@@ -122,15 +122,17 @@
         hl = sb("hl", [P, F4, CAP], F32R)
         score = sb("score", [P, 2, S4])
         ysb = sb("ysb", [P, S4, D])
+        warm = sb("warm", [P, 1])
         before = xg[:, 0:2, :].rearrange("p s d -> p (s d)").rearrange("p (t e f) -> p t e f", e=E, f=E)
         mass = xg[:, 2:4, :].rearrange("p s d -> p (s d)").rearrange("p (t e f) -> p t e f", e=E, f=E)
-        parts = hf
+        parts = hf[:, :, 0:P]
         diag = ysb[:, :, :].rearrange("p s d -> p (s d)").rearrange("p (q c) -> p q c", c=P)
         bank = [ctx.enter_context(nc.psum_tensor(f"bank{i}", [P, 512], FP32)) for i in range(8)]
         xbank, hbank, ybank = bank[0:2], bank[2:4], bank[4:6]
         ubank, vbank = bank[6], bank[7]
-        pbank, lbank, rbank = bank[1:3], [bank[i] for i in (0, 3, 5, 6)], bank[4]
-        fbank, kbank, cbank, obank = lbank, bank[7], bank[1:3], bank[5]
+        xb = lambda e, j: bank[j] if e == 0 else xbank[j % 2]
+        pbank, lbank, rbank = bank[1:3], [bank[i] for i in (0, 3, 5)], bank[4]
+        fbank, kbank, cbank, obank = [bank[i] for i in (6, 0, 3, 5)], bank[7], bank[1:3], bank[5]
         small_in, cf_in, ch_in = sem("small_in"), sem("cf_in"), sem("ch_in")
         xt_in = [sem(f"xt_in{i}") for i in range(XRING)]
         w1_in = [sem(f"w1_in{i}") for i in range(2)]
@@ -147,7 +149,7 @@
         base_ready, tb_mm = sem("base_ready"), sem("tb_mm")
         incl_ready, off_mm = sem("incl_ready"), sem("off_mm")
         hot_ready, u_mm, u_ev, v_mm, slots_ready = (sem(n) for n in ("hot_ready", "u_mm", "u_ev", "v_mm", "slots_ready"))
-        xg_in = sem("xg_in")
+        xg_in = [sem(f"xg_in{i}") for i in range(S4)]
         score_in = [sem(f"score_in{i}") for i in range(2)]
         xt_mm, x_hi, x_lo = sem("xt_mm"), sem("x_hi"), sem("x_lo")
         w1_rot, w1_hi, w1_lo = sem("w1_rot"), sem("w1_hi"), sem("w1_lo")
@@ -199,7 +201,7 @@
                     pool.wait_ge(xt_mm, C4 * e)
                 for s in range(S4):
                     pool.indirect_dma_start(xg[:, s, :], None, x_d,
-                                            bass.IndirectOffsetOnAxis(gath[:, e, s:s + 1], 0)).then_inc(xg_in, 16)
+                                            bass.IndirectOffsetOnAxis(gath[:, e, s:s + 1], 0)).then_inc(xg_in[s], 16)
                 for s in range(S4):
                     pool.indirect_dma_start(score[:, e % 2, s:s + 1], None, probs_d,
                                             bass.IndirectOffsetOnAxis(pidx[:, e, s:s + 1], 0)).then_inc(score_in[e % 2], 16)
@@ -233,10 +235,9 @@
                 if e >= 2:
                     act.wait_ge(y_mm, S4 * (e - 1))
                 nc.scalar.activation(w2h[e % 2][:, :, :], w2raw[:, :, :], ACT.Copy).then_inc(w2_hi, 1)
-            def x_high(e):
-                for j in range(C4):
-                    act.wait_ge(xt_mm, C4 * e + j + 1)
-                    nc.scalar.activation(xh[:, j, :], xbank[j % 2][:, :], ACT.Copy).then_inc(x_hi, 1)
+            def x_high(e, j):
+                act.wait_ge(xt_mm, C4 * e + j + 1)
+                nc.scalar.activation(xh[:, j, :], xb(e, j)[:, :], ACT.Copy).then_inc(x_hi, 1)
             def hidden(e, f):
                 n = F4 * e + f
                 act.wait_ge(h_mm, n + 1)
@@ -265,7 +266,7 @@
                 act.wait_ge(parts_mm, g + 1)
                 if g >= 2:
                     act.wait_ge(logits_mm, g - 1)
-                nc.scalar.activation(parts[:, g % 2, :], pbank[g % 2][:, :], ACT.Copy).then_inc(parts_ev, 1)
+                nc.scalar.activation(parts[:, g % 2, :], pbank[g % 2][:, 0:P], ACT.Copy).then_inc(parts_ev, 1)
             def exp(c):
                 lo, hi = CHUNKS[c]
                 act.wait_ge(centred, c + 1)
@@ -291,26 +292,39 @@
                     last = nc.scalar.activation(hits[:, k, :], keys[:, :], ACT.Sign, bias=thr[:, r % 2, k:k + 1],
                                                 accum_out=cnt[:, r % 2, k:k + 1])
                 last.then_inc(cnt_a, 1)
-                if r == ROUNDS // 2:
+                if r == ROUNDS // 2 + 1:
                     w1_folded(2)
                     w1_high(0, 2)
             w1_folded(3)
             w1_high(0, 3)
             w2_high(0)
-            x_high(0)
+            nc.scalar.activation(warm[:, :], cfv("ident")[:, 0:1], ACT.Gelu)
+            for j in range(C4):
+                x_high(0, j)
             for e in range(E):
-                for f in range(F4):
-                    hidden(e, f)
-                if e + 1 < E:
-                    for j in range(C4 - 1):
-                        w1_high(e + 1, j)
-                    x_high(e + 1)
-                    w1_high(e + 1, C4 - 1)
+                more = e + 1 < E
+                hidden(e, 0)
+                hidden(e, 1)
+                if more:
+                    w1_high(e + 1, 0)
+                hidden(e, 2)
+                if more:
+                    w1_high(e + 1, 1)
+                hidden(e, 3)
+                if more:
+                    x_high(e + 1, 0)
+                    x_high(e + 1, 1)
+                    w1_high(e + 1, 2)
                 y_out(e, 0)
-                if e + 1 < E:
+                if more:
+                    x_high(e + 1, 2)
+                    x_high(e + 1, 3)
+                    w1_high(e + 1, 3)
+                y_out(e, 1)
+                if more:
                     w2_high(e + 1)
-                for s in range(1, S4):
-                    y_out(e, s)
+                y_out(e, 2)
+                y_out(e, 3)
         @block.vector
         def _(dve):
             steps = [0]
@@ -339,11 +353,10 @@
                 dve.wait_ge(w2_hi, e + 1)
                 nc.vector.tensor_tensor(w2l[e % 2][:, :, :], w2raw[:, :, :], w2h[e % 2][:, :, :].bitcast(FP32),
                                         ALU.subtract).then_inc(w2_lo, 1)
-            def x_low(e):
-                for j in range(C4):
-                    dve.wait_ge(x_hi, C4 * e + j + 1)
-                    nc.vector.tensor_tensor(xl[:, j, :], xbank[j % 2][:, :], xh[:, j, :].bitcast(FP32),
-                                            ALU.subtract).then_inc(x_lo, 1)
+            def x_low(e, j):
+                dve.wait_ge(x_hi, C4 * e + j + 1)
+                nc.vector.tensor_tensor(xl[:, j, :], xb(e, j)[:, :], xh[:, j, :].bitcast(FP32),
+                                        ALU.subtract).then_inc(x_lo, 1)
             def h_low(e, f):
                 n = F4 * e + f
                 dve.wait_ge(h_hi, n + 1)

> _EXERCISE DIRECTIONS_
Please reproduce all of the material exactly.

> _SOLVED EXERCISE_
@@ -122,15 +122,17 @@
         hl = sb("hl", [P, F4, CAP], F32R)
         score = sb("score", [P, 2, S4])
         ysb = sb("ysb", [P, S4, D])
+        warm = sb("warm", [P, 1])
         before = xg[:, 0:2, :].rearrange("p s d -> p (s d)").rearrange("p (t e f) -> p t e f", e=E, f=E)
         mass = xg[:, 2:4, :].rearrange("p s d -> p (s d)").rearrange("p (t e f) -> p t e f", e=E, f=E)
-        parts = hf
+        parts = hf[:, :, 0:P]
         diag = ysb[:, :, :].rearrange("p s d -> p (s d)").rearrange("p (q c) -> p q c", c=P)
         bank = [ctx.enter_context(nc.psum_tensor(f"bank{i}", [P, 512], FP32)) for i in range(8)]
         xbank, hbank, ybank = bank[0:2], bank[2:4], bank[4:6]
         ubank, vbank = bank[6], bank[7]
-        pbank, lbank, rbank = bank[1:3], [bank[i] for i in (0, 3, 5, 6)], bank[4]
-        fbank, kbank, cbank, obank = lbank, bank[7], bank[1:3], bank[5]
+        xb = lambda e, j: bank[j] if e == 0 else xbank[j % 2]
+        pbank, lbank, rbank = bank[1:3], [bank[i] for i in (0, 3, 5)], bank[4]
+        fbank, kbank, cbank, obank = [bank[i] for i in (6, 0, 3, 5)], bank[7], bank[1:3], bank[5]
         small_in, cf_in, ch_in = sem("small_in"), sem("cf_in"), sem("ch_in")
         xt_in = [sem(f"xt_in{i}") for i in range(XRING)]
         w1_in = [sem(f"w1_in{i}") for i in range(2)]
@@ -147,7 +149,7 @@
         base_ready, tb_mm = sem("base_ready"), sem("tb_mm")
         incl_ready, off_mm = sem("incl_ready"), sem("off_mm")
         hot_ready, u_mm, u_ev, v_mm, slots_ready = (sem(n) for n in ("hot_ready", "u_mm", "u_ev", "v_mm", "slots_ready"))
-        xg_in = sem("xg_in")
+        xg_in = [sem(f"xg_in{i}") for i in range(S4)]
         score_in = [sem(f"score_in{i}") for i in range(2)]
         xt_mm, x_hi, x_lo = sem("xt_mm"), sem("x_hi"), sem("x_lo")
         w1_rot, w1_hi, w1_lo = sem("w1_rot"), sem("w1_hi"), sem("w1_lo")
@@ -199,7 +201,7 @@
                     pool.wait_ge(xt_mm, C4 * e)
                 for s in range(S4):
                     pool.indirect_dma_start(xg[:, s, :], None, x_d,
-                                            bass.IndirectOffsetOnAxis(gath[:, e, s:s + 1], 0)).then_inc(xg_in, 16)
+                                            bass.IndirectOffsetOnAxis(gath[:, e, s:s + 1], 0)).then_inc(xg_in[s], 16)
                 for s in range(S4):
                     pool.indirect_dma_start(score[:, e % 2, s:s + 1], None, probs_d,
                                             bass.IndirectOffsetOnAxis(pidx[:, e, s:s + 1], 0)).then_inc(score_in[e % 2], 16)
@@ -233,10 +235,9 @@
                 if e >= 2:
                     act.wait_ge(y_mm, S4 * (e - 1))
                 nc.scalar.activation(w2h[e % 2][:, :, :], w2raw[:, :, :], ACT.Copy).then_inc(w2_hi, 1)
-            def x_high(e):
-                for j in range(C4):
-                    act.wait_ge(xt_mm, C4 * e + j + 1)
-                    nc.scalar.activation(xh[:, j, :], xbank[j % 2][:, :], ACT.Copy).then_inc(x_hi, 1)
+            def x_high(e, j):
+                act.wait_ge(xt_mm, C4 * e + j + 1)
+                nc.scalar.activation(xh[:, j, :], xb(e, j)[:, :], ACT.Copy).then_inc(x_hi, 1)
             def hidden(e, f):
                 n = F4 * e + f
                 act.wait_ge(h_mm, n + 1)
@@ -265,7 +266,7 @@
                 act.wait_ge(parts_mm, g + 1)
                 if g >= 2:
                     act.wait_ge(logits_mm, g - 1)
-                nc.scalar.activation(parts[:, g % 2, :], pbank[g % 2][:, :], ACT.Copy).then_inc(parts_ev, 1)
+                nc.scalar.activation(parts[:, g % 2, :], pbank[g % 2][:, 0:P], ACT.Copy).then_inc(parts_ev, 1)
             def exp(c):
                 lo, hi = CHUNKS[c]
                 act.wait_ge(centred, c + 1)
@@ -291,26 +292,39 @@
                     last = nc.scalar.activation(hits[:, k, :], keys[:, :], ACT.Sign, bias=thr[:, r % 2, k:k + 1],
                                                 accum_out=cnt[:, r % 2, k:k + 1])
                 last.then_inc(cnt_a, 1)
-                if r == ROUNDS // 2:
+                if r == ROUNDS // 2 + 1:
                     w1_folded(2)
                     w1_high(0, 2)
             w1_folded(3)
             w1_high(0, 3)
             w2_high(0)
-            x_high(0)
+            nc.scalar.activation(warm[:, :], cfv("ident")[:, 0:1], ACT.Gelu)
+            for j in range(C4):
+                x_high(0, j)
             for e in range(E):
-                for f in range(F4):
-                    hidden(e, f)
-                if e + 1 < E:
-                    for j in range(C4 - 1):
-                        w1_high(e + 1, j)
-                    x_high(e + 1)
-                    w1_high(e + 1, C4 - 1)
+                more = e + 1 < E
+                hidden(e, 0)
+                hidden(e, 1)
+                if more:
+                    w1_high(e + 1, 0)
+                hidden(e, 2)
+                if more:
+                    w1_high(e + 1, 1)
+                hidden(e, 3)
+                if more:
+                    x_high(e + 1, 0)
+                    x_high(e + 1, 1)
+                    w1_high(e + 1, 2)
                 y_out(e, 0)
-                if e + 1 < E:
+                if more:
+                    x_high(e + 1, 2)
+                    x_high(e + 1, 3)
+                    w1_high(e + 1, 3)
+                y_out(e, 1)
+                if more:
                     w2_high(e + 1)
-                for s in range(1, S4):
-                    y_out(e, s)
+                y_out(e, 2)
+                y_out(e, 3)
         @block.vector
         def _(dve):
             steps = [0]
@@ -339,11 +353,10 @@
                 dve.wait_ge(w2_hi, e + 1)
                 nc.vector.tensor_tensor(w2l[e % 2][:, :, :], w2raw[:, :, :], w2h[e % 2][:, :, :].bitcast(FP32),
                                         ALU.subtract).then_inc(w2_lo, 1)
-            def x_low(e):
-                for j in range(C4):
-                    dve.wait_ge(x_hi, C4 * e + j + 1)
-                    nc.vector.tensor_tensor(xl[:, j, :], xbank[j % 2][:, :], xh[:, j, :].bitcast(FP32),
-                                            ALU.subtract).then_inc(x_lo, 1)
+            def x_low(e, j):
+                dve.wait_ge(x_hi, C4 * e + j + 1)
+                nc.vector.tensor_tensor(xl[:, j, :], xb(e, j)[:, :], xh[:, j, :].bitcast(FP32),
+                                        ALU.subtract).then_inc(x_lo, 1)
             def h_low(e, f):
                 n = F4 * e + f
                 dve.wait_ge(h_hi, n + 1)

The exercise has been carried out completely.